Heat rash, also known as prickly heat and miliaria, isn’t just for babies. Though it’s common in infants, heat rash can affect adults, too, especially during hot, humid weather.


Heat rash develops when some of your sweat ducts become clogged. Instead of evaporating, perspiration remains trapped beneath the skin, causing inflammation and rash.
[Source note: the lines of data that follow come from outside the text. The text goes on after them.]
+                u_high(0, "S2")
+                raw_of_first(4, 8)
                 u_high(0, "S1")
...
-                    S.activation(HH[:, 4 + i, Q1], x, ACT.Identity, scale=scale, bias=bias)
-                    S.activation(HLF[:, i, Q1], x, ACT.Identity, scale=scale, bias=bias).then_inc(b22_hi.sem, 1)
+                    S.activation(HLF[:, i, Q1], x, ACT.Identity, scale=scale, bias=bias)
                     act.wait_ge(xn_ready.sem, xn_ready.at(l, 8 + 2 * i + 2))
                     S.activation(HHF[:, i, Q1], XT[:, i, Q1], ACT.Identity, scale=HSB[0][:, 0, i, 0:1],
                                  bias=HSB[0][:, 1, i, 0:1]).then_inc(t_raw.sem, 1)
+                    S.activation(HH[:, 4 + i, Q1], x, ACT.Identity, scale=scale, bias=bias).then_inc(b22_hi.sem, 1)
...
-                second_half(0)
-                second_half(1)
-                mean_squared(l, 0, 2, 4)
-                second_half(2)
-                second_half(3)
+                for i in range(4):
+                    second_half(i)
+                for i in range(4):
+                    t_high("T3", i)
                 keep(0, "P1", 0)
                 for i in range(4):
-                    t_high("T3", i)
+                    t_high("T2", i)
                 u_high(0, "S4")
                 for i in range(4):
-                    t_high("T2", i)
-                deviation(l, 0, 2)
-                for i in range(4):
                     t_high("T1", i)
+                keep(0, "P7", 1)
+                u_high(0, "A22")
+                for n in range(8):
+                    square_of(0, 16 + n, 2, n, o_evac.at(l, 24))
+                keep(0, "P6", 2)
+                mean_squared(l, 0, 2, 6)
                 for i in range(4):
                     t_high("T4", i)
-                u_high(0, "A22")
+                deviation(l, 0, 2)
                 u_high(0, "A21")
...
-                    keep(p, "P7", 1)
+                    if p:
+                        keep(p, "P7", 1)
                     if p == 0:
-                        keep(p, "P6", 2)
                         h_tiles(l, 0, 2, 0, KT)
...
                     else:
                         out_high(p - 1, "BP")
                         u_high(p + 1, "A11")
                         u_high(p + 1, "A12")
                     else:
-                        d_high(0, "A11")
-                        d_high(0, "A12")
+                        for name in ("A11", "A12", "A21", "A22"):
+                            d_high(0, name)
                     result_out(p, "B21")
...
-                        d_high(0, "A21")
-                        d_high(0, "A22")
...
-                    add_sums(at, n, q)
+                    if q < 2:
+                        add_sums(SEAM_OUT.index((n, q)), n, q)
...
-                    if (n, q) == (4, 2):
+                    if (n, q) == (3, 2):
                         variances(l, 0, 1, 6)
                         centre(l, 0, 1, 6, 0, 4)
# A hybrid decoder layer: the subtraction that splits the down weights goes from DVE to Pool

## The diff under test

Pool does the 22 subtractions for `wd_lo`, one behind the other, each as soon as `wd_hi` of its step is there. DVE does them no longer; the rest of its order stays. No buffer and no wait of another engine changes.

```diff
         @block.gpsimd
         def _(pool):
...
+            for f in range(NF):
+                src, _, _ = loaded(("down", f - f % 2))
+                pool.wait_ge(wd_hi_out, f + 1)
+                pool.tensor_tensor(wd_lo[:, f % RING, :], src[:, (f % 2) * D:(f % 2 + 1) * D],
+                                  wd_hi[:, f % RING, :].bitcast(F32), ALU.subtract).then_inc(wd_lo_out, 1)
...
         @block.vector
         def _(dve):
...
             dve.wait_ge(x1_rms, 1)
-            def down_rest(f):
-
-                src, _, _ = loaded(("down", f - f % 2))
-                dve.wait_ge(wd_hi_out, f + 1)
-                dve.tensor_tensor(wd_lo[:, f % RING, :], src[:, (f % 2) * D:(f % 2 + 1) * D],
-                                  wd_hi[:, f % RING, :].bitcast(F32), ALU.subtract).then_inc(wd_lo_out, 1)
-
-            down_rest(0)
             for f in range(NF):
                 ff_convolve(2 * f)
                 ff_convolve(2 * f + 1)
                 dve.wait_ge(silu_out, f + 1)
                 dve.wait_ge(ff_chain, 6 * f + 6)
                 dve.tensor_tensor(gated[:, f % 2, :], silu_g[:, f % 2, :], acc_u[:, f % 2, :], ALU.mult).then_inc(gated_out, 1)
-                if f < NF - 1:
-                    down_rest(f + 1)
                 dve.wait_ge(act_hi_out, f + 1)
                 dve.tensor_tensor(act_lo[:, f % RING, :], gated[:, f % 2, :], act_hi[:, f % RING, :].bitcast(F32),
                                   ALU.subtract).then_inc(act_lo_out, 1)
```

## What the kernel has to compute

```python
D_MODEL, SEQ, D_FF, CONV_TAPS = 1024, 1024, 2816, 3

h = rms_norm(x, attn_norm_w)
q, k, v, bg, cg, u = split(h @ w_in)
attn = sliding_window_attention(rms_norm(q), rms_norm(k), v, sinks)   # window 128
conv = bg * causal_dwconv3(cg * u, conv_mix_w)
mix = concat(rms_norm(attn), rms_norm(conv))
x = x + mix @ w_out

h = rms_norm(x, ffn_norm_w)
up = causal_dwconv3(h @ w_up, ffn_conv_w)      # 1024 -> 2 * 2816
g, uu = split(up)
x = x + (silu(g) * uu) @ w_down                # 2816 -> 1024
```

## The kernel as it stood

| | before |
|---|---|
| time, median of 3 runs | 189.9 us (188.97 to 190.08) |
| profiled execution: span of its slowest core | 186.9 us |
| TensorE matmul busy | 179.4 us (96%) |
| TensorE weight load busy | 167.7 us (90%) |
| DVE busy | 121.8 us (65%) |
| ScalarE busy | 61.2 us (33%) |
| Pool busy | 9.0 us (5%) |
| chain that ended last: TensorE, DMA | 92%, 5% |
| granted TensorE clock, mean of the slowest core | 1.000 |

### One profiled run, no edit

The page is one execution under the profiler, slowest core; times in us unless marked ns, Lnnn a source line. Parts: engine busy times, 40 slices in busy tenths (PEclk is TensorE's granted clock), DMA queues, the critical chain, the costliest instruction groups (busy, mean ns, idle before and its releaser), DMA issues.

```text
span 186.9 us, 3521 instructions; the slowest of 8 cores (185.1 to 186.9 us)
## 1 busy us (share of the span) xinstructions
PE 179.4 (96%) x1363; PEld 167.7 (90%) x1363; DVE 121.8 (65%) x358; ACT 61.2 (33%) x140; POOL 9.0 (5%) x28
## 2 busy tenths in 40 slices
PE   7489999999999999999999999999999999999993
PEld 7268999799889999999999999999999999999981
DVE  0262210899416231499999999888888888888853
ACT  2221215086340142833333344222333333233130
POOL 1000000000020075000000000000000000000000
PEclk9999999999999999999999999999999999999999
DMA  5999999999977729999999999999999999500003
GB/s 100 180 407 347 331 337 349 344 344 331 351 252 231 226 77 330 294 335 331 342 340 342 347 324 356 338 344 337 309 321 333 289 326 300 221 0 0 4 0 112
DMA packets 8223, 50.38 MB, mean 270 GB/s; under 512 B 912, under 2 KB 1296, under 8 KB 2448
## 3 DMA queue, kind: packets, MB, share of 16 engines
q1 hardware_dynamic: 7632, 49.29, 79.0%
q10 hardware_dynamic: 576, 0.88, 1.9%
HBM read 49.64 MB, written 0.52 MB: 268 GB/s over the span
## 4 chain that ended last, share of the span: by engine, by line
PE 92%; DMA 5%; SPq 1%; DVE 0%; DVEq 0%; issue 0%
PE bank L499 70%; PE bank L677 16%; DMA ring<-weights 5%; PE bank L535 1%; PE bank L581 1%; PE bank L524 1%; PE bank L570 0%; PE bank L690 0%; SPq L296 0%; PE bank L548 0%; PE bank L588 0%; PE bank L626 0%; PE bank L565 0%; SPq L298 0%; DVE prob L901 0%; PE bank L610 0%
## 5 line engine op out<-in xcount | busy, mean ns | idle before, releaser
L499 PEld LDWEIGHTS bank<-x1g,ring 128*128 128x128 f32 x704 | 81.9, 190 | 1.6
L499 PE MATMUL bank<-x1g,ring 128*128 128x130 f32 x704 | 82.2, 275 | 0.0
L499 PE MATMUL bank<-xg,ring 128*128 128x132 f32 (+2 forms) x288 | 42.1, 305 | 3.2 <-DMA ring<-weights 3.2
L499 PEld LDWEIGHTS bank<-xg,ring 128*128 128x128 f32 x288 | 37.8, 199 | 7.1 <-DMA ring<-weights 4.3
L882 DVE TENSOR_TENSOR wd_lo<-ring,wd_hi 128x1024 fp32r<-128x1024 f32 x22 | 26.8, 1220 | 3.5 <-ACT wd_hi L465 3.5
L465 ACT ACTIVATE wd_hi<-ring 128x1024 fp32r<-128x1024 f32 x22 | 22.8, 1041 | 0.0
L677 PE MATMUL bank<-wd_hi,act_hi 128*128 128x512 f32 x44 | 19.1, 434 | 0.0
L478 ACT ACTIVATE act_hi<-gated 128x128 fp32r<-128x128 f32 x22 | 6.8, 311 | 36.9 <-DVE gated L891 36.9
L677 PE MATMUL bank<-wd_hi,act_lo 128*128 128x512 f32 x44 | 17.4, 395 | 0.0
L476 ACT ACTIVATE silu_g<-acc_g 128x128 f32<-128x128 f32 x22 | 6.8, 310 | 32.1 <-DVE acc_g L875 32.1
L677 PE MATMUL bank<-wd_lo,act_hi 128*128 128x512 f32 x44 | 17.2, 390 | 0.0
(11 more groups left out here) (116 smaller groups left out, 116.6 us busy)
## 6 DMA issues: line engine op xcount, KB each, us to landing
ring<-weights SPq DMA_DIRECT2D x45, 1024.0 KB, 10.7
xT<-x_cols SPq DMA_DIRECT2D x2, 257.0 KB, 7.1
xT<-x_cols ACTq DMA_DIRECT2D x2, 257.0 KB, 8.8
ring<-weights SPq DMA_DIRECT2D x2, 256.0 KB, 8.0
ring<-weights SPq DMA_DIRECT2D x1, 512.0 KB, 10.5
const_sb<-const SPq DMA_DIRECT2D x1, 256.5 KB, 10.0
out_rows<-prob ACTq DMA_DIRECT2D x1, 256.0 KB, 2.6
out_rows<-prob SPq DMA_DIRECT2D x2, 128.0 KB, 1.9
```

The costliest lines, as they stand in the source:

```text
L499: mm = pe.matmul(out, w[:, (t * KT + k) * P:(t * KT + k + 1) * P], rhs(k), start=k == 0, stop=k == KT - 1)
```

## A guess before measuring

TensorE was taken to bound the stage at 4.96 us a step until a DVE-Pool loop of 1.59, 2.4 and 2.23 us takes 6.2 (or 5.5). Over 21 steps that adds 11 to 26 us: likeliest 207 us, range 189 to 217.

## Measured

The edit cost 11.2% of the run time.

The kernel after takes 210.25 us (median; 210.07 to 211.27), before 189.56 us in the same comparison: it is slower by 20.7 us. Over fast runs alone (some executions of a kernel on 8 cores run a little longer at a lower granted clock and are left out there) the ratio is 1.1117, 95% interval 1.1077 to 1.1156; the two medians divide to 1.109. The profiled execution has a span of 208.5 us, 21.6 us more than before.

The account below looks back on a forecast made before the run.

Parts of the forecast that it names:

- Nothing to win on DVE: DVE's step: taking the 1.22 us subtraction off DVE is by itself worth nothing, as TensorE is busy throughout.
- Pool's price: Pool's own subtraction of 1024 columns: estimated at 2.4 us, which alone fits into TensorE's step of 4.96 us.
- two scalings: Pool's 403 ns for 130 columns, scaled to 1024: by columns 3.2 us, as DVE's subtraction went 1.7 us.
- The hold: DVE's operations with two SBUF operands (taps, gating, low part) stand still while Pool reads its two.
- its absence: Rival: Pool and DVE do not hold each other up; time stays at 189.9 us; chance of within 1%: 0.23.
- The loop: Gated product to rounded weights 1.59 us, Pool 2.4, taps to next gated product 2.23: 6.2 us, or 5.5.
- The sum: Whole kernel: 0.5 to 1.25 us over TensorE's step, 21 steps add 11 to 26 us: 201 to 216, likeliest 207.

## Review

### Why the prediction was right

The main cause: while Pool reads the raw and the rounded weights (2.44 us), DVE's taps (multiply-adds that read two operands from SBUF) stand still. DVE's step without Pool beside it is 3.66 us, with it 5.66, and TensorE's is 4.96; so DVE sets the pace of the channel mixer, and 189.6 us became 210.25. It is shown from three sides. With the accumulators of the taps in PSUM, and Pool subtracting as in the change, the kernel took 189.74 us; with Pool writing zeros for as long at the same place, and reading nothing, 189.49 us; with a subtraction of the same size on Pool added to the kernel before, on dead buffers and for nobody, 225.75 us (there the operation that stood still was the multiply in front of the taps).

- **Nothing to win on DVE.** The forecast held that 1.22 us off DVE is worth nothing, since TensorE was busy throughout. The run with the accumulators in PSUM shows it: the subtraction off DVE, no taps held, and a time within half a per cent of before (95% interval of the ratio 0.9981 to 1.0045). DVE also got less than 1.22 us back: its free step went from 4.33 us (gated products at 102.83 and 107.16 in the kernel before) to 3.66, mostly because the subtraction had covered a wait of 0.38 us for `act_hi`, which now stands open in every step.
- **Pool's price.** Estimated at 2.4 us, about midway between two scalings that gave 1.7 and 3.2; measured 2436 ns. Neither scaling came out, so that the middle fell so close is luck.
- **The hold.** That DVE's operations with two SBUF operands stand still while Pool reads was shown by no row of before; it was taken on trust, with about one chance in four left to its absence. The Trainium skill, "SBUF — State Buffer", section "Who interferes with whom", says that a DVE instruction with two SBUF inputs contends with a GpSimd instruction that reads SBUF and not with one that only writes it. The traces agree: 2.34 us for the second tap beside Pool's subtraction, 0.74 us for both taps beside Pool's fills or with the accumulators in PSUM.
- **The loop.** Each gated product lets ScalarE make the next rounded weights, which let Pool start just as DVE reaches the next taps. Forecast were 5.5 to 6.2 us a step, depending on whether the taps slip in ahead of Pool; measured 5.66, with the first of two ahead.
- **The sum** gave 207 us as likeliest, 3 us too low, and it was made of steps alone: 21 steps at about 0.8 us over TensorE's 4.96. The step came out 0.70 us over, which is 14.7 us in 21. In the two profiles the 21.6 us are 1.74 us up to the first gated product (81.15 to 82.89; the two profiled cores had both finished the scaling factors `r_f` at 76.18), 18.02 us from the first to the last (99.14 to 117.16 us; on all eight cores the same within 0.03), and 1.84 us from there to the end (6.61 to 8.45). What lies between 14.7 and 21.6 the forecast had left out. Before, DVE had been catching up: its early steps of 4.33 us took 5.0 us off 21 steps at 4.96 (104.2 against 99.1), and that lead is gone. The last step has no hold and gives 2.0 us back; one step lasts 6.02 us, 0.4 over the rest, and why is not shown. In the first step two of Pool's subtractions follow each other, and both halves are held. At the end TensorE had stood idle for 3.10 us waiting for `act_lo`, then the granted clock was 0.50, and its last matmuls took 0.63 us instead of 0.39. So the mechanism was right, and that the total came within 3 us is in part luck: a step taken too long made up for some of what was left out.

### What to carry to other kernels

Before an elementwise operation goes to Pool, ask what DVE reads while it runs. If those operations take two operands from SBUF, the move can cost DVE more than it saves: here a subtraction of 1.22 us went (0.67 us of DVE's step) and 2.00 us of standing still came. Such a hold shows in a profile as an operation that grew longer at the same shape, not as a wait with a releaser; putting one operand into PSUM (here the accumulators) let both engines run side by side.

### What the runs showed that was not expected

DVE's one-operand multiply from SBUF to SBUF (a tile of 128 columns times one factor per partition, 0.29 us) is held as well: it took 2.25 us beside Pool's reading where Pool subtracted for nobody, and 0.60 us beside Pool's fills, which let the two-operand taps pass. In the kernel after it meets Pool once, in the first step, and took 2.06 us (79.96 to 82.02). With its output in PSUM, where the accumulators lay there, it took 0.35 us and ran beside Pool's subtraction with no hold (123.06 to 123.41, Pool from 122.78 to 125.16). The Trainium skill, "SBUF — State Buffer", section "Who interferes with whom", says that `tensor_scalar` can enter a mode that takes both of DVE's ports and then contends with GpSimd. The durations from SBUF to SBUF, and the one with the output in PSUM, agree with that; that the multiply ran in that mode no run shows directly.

It’s not always clear why the sweat ducts become blocked, but certain factors seem to play a role, including:

  • Immature sweat ducts. 
  • Tropical climates. 
  • Physical activity. 
  • Certain fabrics. .
  • Medications. 
  • Overheating. 
  • Heavy creams and ointments. 


Adults usually develop heat rash in folds of skin and wherever clothing causes friction. In infants, the rash is mainly found on the neck, shoulders and chest, but it can also occur in the armpits, elbow creases and groin area.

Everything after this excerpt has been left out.